Assessment of possible transneuronal changes in the retina of rats with inherited retinal dystrophy: cell size, number, synapses, and axonal transport by retinal ganglion cells.

In pigmented RCS rats with inherited retinal dystrophy, most photoreceptor cells disappear between postnatal days 20 and 100. We have examined the time course of the degeneration of photoreceptor nuclei and synapses and determined whether transneuronal changes occur in the inner nuclear layer (INL), inner plexiform layer (IPL), and retinal ganglion cells following loss of photoreceptor cells in these animals. Electron microscopic photomontages of the entire thickness of the IPL of dystrophic (RCS-p+) and control (RCS-rdy+ p+) rats 334 to 515 days old were prepared, and synapses were counted and identified as either conventional (amacrine) or ribbon (bipolar) types. Neither the incidence of synapses in the IPL nor the ratio of conventional to ribbon synapses differed in the dystrophic and control retinas.
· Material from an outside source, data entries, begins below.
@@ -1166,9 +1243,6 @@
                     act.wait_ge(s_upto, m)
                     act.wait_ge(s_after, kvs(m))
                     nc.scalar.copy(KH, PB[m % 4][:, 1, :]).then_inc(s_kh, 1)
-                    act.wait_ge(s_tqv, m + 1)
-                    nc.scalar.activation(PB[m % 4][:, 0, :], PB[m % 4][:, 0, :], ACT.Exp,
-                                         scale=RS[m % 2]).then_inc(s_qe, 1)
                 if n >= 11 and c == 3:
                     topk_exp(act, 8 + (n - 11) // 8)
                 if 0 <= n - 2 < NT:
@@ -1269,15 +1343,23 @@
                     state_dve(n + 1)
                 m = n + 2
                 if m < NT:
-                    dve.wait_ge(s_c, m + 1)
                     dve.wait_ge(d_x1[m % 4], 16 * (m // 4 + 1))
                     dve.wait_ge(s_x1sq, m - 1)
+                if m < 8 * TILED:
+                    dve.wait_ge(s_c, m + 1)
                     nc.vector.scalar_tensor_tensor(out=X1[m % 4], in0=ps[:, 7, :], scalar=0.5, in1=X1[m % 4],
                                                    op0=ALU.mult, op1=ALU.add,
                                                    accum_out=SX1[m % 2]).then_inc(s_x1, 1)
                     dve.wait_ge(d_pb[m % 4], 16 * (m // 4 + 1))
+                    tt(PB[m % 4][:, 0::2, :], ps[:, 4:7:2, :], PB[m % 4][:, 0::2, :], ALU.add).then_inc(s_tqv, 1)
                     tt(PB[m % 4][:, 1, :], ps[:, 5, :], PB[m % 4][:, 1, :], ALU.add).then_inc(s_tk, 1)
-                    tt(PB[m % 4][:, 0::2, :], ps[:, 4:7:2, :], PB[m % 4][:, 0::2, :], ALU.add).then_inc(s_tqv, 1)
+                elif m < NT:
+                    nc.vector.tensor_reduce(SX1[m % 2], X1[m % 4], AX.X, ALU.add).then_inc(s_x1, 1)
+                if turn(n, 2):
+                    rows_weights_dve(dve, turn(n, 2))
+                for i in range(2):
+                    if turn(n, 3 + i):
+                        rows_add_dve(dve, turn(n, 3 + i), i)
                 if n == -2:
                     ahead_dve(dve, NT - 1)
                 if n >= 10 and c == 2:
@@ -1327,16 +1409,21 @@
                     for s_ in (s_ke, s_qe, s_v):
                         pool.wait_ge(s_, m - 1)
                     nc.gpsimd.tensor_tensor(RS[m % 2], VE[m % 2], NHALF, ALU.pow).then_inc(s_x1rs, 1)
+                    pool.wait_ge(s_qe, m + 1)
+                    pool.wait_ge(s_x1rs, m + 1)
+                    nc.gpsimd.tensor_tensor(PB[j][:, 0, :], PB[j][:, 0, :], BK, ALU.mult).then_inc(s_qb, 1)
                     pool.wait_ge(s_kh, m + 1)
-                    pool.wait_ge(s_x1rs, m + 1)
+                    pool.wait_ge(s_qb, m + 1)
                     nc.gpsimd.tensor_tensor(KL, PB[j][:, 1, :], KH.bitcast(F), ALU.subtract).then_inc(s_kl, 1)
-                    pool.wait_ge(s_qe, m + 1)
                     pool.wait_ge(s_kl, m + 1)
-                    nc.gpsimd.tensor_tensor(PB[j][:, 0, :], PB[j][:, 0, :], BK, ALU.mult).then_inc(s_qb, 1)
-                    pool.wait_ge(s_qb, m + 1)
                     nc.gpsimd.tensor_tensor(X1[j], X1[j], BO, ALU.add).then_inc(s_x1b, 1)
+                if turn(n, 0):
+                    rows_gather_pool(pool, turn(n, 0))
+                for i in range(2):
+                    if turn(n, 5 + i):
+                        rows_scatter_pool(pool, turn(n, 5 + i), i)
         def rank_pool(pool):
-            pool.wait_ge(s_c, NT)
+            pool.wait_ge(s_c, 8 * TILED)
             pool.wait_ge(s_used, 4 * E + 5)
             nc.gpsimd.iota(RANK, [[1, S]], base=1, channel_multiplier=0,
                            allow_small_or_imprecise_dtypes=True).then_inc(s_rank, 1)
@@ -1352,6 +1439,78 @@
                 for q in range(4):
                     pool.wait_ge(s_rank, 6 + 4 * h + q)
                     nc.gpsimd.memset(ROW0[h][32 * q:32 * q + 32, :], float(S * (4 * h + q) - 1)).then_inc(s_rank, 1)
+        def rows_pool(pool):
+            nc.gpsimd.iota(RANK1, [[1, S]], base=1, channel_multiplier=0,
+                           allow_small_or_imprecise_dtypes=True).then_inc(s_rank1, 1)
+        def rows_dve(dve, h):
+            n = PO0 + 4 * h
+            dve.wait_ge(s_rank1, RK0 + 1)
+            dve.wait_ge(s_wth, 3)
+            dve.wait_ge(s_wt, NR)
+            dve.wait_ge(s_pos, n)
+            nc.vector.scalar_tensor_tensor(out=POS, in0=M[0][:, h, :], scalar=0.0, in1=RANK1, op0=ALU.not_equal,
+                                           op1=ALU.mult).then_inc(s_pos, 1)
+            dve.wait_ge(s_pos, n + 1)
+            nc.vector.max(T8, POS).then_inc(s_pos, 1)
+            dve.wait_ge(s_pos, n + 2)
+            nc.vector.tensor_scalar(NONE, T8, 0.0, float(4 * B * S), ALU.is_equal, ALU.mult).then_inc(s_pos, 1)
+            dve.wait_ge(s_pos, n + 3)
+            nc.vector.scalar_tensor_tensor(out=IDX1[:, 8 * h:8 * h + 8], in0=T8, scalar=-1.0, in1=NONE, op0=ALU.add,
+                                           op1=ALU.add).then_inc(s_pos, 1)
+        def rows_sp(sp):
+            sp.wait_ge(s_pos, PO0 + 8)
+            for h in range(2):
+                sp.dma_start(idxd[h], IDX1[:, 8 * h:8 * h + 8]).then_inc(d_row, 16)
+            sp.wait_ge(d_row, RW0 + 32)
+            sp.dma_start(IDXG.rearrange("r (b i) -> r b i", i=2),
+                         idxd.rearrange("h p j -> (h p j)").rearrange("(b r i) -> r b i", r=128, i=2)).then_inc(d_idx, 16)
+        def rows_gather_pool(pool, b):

Ganglion cell diameter, perimeter, area, and density were measured from drawings of wholemount preparations of dystrophic and control rats 105 days and older. Diameter, perimeter, area and number of ganglion cells were not significantly different in the two genotypes. Anterograde axonal transport was measured by studying the displacement of labeled material as it traveled along ganglion cell axons and accumulated in the superior colliculus. The normal and dystrophic rats showed no significant difference in (1) the rates of rapidly moving components (approximately 110-180 mm/day) and slowly moving components (1.7-2.5 mm/day) or (2) the amount of radioactive material transported to the superior colliculus. The absence of transneuronal changes in retinal ganglion cells of RCS rats contrasts with results obtained earlier in rd mice (Graftstein et al., '72). Unlike the RCS rat, retinal degeneration in rd mice occurs before the maturation of the retina. We hypothesize that the ganglion cells may be more affected by loss of input early in development, and, therefore, ganglion cells of retinal dystrophic rats are less affected despite little or no synaptic input for several months. Furthermore, any reduction in the electrical activity of retinal ganglion cells that might follow loss of photoreceptor cells does not result in a significantly decreased rate of axonal transport.